Kyle was a good man, far better than me. He loved, he laughed, and he gave himself completely and wholly to his family. Despite the last few years of disappointment, that is how I insist on remembering him. He loved me, even if he didn't have time to show it.
So tonight Kyle, I celebrate your life. I toast the memories that we've created together. To silly recordings on our cassette tape deck, to dreams of starting a business selling Pokemon TMs and Magic Cards, to reckless drinking on New Year's Eve, and that day in February of 2013 that you explained to me why we'd grown apart over the years.
We weren't best friends, we weren't brothers. But you meant a lot to me, Kyle. You made a measurable impact upon my life. I am honored to have been at your side, if even for a moment.
I've got one last memory of you, Kyle. Tonight I watched an impressive honor guard carry you from the airport back to our hometown, Piqua. I watched hundreds and hundreds of men and women, many that hadn't heard your name before your passing, line up for the privilege of escorting you. The roar of their motorcycles and the blare of the sirens from the emergency vehicles still ring in my ears.

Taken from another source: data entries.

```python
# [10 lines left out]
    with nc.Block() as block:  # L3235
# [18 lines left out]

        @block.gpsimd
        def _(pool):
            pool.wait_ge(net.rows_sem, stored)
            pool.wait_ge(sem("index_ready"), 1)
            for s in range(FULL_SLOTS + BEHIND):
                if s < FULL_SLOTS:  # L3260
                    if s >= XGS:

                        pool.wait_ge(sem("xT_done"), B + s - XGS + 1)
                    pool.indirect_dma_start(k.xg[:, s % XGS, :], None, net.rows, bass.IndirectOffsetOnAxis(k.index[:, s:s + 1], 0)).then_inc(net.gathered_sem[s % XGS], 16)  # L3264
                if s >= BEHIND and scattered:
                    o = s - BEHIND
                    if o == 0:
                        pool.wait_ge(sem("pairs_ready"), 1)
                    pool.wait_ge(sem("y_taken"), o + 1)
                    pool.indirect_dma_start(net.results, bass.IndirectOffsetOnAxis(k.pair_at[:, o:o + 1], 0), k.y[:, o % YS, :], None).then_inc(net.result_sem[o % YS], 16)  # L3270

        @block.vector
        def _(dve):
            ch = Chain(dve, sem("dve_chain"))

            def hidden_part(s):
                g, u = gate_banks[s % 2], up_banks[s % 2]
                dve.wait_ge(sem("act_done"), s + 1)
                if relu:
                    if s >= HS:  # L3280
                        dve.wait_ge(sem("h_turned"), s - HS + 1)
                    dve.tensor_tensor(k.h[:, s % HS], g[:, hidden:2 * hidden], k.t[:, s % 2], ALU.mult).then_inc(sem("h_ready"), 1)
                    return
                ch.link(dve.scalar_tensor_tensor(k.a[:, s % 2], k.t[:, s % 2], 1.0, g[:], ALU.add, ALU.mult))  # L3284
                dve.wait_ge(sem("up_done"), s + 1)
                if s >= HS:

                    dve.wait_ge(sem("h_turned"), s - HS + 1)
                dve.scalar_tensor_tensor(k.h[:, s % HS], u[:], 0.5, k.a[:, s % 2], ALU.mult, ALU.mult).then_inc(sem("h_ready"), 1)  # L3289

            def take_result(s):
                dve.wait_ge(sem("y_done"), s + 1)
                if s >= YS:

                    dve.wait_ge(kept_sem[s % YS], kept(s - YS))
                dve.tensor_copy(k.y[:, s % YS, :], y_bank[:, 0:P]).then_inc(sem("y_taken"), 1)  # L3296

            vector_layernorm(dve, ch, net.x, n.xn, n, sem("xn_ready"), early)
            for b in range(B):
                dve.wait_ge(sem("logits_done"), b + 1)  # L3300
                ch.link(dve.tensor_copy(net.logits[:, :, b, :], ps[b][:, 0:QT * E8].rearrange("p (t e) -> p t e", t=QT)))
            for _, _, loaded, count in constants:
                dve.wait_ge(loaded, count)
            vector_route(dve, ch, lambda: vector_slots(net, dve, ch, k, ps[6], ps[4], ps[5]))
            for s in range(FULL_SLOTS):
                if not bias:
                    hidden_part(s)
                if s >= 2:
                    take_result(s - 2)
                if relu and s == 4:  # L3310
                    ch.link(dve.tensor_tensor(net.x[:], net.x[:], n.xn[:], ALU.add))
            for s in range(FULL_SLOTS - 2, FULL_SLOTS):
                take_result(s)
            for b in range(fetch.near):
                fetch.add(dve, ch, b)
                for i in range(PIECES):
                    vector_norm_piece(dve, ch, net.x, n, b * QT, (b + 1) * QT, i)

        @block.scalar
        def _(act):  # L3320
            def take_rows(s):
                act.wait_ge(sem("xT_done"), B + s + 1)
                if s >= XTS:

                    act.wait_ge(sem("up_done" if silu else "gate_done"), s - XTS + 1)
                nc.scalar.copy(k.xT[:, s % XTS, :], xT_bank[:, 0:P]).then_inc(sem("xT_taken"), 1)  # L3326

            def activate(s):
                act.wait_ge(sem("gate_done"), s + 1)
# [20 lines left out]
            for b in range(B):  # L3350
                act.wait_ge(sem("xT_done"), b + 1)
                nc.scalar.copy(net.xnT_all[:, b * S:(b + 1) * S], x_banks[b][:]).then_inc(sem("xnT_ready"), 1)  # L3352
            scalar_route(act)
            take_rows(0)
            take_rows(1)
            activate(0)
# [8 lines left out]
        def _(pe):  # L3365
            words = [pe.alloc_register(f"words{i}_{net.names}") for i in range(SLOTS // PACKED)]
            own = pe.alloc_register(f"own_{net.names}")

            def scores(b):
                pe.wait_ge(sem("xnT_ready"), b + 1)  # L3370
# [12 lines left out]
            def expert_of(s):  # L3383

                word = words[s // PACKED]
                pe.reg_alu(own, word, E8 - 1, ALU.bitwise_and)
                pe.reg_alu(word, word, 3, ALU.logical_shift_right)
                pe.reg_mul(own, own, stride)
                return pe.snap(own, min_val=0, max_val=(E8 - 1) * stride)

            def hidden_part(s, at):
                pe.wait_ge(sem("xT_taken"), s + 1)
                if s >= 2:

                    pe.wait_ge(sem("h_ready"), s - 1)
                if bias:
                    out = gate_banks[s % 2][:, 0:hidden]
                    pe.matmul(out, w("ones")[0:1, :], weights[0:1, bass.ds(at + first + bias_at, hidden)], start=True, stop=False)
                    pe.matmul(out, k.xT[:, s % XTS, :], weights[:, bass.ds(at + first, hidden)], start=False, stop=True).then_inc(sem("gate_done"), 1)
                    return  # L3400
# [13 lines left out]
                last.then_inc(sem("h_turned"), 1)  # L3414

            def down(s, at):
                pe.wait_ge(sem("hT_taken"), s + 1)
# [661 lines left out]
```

My heart broke as I watched the hearse bearing your flag covered casket followed by your wife,Tanya, in the car behind you with her face twisted in grief. I can only pray that my own marriage doesn't end so quickly or tragically.
Kyle, it was a blessing to have shared these times with you. Your music and laughter will live on in my heart, and all of the innumerable others that you've touched. Before I say goodbye this one last time, I have but one thing to say:
Now that you're soaring even higher than the eagles, Kyle. Just do me a favor- watch out for jet engines.